La recensione su Maria

di IlCinefilorosso
4 stelle

In Maria, come già avvenuto in Jackie e in Spencer, Pablo Larraín si confronta con l'icona femminile e, nel tentativo di rifletterne le complessità, finisce per appiattirla alla stregua di un francobollo kitsch. Sebbene il suo raffinato senso estetico sembri talvolta giustificarlo dall'indugiare negli stereotipi del biopic, la sua ossessione nel reiterare le medesime idee con la stessa serietà cozza intensamente con il suo dichiarato obiettivo di infondere dinamismo alle icone enigmatiche e iper-vigilate della femminilità. Troppo spesso, in Maria, il regista sembra confondere il mesto peregrinare di una donna attraverso stanze desolate con un concetto più tangibile di interiorità o complessità. In questo caso, l'attrice che si trova costretta a conformarsi alle rigide impostazioni del cinema di Larraín è Angelina Jolie.

 

Maria affronta la realtà e l'illusione della sua esistenza, la natura delle manifestazioni pubbliche e intime e il tormento psicologico. La cantante d'opera si trascina di stanza in stanza o si accascia vicino a un giradischi, circondata da vinili.
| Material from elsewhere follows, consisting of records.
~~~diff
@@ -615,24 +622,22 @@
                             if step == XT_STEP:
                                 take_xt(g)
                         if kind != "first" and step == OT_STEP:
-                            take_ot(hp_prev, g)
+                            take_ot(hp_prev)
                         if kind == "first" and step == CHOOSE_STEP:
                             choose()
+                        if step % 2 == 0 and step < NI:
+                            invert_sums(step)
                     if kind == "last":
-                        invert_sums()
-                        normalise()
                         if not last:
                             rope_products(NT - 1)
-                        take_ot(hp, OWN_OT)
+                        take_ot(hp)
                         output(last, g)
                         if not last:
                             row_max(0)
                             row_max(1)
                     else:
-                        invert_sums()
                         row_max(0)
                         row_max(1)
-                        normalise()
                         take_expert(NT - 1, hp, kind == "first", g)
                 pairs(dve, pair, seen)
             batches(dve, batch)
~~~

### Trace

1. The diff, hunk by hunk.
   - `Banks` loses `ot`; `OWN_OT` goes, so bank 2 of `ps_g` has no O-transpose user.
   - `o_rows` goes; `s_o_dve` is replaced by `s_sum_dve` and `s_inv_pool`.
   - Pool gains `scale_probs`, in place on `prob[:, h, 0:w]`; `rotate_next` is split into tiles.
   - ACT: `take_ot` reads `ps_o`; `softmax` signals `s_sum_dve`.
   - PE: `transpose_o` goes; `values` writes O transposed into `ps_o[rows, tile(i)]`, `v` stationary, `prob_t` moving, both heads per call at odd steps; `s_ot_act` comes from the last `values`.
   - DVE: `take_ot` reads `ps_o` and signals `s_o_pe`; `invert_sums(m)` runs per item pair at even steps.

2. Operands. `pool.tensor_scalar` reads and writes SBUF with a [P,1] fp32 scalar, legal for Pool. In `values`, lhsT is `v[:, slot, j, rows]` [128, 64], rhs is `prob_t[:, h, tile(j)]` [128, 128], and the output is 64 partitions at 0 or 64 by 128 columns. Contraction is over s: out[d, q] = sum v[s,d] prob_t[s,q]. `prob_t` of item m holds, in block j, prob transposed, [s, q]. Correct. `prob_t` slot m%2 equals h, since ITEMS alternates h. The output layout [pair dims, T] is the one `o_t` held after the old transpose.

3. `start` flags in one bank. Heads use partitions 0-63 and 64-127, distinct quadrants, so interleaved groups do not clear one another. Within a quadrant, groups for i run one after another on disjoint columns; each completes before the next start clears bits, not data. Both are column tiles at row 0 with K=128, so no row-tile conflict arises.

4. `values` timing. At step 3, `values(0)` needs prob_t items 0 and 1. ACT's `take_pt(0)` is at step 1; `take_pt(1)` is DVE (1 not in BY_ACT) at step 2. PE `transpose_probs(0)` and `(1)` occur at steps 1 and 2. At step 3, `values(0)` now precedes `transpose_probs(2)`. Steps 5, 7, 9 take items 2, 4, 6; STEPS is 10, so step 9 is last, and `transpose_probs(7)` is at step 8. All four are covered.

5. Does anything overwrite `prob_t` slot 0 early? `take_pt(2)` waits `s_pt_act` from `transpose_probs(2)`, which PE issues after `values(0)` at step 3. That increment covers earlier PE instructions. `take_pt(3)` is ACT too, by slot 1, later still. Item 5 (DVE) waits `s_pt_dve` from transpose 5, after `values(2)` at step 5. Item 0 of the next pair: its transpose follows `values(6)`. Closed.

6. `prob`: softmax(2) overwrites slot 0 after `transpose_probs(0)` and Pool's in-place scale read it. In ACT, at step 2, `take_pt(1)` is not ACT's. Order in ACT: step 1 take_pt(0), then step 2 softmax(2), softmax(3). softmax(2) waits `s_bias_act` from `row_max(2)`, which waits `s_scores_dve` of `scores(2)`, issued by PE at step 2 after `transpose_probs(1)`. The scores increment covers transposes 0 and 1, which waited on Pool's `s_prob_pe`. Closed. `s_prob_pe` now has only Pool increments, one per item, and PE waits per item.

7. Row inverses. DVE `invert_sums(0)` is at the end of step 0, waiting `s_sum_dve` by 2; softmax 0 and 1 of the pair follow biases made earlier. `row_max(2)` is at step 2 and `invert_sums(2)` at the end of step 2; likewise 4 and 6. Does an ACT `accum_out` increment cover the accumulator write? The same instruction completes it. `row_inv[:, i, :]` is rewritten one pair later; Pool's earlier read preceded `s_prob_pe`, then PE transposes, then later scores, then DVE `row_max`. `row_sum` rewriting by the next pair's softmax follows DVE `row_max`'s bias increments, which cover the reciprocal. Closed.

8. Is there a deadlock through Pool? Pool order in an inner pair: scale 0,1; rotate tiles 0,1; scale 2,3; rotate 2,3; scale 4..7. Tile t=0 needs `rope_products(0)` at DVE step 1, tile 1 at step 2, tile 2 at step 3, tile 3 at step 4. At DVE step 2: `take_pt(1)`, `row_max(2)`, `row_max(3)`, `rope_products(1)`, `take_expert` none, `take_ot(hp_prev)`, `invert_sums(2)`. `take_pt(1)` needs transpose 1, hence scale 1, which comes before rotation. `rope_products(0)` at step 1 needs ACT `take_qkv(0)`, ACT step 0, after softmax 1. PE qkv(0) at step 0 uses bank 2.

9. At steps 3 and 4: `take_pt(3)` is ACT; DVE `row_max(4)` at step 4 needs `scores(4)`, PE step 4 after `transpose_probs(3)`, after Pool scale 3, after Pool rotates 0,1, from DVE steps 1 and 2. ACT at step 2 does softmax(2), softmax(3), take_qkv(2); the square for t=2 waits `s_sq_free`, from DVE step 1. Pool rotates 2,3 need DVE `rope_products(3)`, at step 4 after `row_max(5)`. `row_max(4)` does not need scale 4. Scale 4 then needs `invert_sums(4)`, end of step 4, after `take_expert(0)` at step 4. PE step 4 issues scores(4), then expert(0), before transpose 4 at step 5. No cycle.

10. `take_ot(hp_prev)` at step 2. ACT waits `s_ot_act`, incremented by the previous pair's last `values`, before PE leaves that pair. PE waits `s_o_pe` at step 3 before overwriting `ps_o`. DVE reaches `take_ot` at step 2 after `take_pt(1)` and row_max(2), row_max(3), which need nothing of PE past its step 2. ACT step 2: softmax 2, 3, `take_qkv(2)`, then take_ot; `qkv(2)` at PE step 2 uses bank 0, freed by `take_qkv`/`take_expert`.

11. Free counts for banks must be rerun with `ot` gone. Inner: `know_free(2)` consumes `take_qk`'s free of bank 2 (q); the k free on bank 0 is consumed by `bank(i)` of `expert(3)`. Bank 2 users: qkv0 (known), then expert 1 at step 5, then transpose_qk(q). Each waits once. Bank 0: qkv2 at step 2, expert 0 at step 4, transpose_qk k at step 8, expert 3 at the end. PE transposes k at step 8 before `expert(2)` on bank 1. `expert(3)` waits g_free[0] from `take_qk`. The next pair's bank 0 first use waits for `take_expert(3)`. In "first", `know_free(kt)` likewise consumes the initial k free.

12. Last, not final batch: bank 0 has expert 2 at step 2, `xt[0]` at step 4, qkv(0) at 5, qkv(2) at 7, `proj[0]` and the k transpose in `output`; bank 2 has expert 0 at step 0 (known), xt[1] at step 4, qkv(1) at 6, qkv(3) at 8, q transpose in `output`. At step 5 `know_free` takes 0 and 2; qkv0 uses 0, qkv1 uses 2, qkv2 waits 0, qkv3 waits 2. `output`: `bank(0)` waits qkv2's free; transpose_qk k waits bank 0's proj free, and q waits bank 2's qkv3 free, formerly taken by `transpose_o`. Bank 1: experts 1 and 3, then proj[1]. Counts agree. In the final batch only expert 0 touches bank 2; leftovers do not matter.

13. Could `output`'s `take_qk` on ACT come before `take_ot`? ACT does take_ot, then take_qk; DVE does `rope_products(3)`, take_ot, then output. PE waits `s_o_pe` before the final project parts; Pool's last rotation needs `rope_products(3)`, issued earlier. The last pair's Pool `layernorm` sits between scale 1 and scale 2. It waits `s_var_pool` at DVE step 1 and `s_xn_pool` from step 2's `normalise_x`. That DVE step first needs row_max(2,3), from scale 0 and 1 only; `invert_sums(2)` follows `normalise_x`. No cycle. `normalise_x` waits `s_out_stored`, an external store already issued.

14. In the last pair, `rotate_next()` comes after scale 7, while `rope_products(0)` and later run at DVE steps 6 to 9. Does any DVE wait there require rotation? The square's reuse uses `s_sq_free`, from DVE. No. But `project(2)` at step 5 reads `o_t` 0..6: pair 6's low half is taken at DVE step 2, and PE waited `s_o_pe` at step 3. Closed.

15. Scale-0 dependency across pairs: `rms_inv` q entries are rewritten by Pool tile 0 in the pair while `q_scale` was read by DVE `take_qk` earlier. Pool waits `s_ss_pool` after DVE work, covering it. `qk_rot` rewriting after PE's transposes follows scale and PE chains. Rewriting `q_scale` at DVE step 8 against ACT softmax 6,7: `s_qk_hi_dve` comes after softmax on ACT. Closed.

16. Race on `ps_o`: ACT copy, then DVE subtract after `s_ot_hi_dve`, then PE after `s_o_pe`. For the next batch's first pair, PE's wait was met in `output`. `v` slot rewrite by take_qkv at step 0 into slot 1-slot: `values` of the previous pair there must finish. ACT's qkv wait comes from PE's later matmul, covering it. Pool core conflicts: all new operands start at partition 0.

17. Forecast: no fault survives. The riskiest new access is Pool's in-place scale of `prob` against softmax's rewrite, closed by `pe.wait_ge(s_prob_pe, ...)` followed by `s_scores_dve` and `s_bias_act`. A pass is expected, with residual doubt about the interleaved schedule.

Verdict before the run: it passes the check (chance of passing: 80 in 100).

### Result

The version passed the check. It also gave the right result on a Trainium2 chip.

Si confronta con i fantasmi delle sue vite passate, riflette sulla propria esistenza e i suoi amori con un immaginario amico giornalista (Kodi Smit-McPhee) evocato dai medicinali che assume, e appare malinconica sia quando è sola sia quando osserva dalla platea. Come in molti film che indagano il mondo delle donne nell'industria dello spettacolo ormai avanti con l'età (si pensi a Demi Moore in The Substance), Maria esplora il tentativo della Callas di ristabilire un legame con il suo sé più giovane. La pellicola gioca con il tempo, fluttuando tra le esibizioni passate della soprano e consentendo ad Angelina Jolie di imitare le grandi arie cantate. Nel procedere tra la Maria del presente, del passato e la sua mutata timbrica vocale, il film alterna in modo gratuito immagini a colori e in bianco e nero. Questa combinazione di vari espedienti estetici, anziché risultare funzionale, non si armonizza in maniera più intellegibile con gli ampi dispositivi surrealisti del film. Buona parte di Maria tenta di richiamare l'epicità delle opere della Callas, con grandi teatri, primi piani della Jolie e dei suoi servitori che ascoltano ammutoliti i suoi esercizi vocali, ma finisce solo per risultare fastidiosamente enfatico. Larraín sembra ormai volerci impartire lezioni dall'alto, trattandoci come se fossimo incapaci di comprendere qualcosa di più articolato della banale idea che le icone femminili siano figure complesse. Il tutto riducendo tali complessità in osservazioni facilmente assimilabili, come quando la Callas afferma: "Ciò che è reale e ciò che non lo è sono affari miei".